La raréfaction de l’eau annoncée depuis longtemps et une année 2022 marquée par une sécheresse historique rendent croissantes les préoccupations sur l’irrigation agricole. Morgane Stoquart est cheffe de culture des exploitations Vert’Veine et Mas-Saint-Jean, basées à Lansargues, dans l’Hérault. Les deux entités sont gérées par la même équipe, mais la première est dédiée à la production en bio tandis que la seconde fait de l’agriculture conventionnelle. « La surface cultivée, de 300 ha, se répartit de manière équitable entre des productions maraîchères et des grandes cultures, explique Morgane. L’irrigation goutte-à-goutte s’impose pour des cultures comme le melon, qui occupe une part importante de l’assolement. Nous l’avons également déployée sur des grandes cultures comme le maïs ou le tournesol. »

Un rang sur deux

Les tuyaux de goutte à goutte utilisés diffèrent légèrement de ceux qui irriguent le melon. « Le plastique est plus dur, et ils sont réutilisables, illustre Morgane. Tandis que ceux réservés aux cultures maraîchères sont à usage unique. »

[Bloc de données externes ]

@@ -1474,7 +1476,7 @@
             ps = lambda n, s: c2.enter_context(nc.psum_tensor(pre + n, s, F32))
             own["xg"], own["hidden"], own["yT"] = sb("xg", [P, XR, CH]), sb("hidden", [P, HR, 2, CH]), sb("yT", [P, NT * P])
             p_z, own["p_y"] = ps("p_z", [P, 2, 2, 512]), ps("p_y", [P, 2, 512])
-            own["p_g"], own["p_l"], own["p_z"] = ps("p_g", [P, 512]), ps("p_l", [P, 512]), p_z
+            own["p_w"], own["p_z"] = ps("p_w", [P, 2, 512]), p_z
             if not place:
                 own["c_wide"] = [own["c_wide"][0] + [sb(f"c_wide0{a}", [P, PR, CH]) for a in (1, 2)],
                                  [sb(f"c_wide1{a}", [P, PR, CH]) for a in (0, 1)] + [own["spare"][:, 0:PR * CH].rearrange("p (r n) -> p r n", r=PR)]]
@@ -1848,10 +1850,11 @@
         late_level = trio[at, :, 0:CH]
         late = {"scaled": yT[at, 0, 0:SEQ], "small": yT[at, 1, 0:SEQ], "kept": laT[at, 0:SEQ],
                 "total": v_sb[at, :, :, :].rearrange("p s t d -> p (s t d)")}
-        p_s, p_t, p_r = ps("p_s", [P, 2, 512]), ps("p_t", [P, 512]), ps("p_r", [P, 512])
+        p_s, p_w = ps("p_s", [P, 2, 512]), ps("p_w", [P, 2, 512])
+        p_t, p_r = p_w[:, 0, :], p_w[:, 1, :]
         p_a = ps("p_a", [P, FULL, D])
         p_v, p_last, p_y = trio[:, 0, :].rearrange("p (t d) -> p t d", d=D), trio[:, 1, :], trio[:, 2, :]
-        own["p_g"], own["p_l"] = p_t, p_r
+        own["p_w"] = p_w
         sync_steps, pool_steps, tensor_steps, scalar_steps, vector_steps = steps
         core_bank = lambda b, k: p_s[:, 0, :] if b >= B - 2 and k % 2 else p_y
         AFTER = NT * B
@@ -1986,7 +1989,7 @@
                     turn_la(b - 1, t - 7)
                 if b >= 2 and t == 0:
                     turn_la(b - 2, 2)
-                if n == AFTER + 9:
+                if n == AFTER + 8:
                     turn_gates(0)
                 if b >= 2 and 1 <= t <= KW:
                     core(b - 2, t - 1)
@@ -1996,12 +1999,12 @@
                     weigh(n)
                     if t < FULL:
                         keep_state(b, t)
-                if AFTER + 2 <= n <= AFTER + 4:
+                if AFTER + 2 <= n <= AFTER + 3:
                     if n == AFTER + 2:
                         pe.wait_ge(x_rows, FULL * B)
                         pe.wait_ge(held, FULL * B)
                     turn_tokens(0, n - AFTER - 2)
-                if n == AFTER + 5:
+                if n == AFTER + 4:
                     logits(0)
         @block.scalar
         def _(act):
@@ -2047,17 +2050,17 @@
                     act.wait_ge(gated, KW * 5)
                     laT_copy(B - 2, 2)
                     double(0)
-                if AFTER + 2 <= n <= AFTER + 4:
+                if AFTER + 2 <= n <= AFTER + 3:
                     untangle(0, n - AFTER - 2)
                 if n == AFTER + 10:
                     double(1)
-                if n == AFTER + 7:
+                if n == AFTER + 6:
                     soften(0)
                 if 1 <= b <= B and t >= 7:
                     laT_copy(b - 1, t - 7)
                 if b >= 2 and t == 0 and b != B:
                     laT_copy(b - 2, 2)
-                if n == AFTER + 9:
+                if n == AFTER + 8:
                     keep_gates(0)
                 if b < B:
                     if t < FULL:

Le dispositif n’est pas déployé dès le semis, car le binage est effectué régulièrement en début de cycle cultural. « Il est déroulé quand le maïs arrive à mi-mollet, et qu’il devient difficile de désherber avec une bineuse classique. » Un rang sur deux est équipé, soit un tuyau tous les 1,50 m. Un outil spécifique permet de continuer à biner après cette installation (lire encadré).

Moins de main-d’œuvre

Parmi les avantages identifiés par Morgane, il y a un moindre besoin en main-d’œuvre. « La mise en place demande plus de temps, mais une fois que c’est placé, cela tient jusqu’à la récolte, souligne-t-elle, contrairement aux enrouleurs qu’il faut aller déplacer quotidiennement. » Le déploiement s’effectue avec des tourets et le tuyau est coupé ou raccordé en fonction des besoins. « Avec un touret de 7 à 8 km de tuyau, on irrigue environ 1 ha ».

Par ailleurs, la cheffe de culture a mis en place des dispositifs de suivi et de pilotage de l’irrigation à distance. Deux types de boîtiers programmateurs sont utilisés, selon que la station d’irrigation concernée soit reliée au réseau électrique ou pas. « Tout est accessible depuis le téléphone, c’est beaucoup plus simple, sourit Morgane. Auparavant, il fallait gérer toutes les vannes à la main, puis l’automatisation a été progressive. Désormais, nous n’avons qu’à vérifier une fois par semaine chaque vanne, pour voir s’il y a un problème, comme une petite fuite par exemple. Les grosses fuites, on les repère à distance grâce au compteur volumétrique. »

Efficacité de l’eau

Au-delà du gain de temps, ce système d’irrigation assure une économie d’eau importante. « Nous ne connaissons pas encore exactement la différence de consommation d’eau, nous en saurons plus à la fin de l’année, glisse Morgane. Nous avons deux parcelles très similaires, équipées différemment. L’une en goutte-à-goutte et l’autre avec un enrouleur. Nous comparerons toutes les données de consommation après récolte. » Les exploitants envisagent une utilisation de ce dispositif sur le soja pour l’année 2023.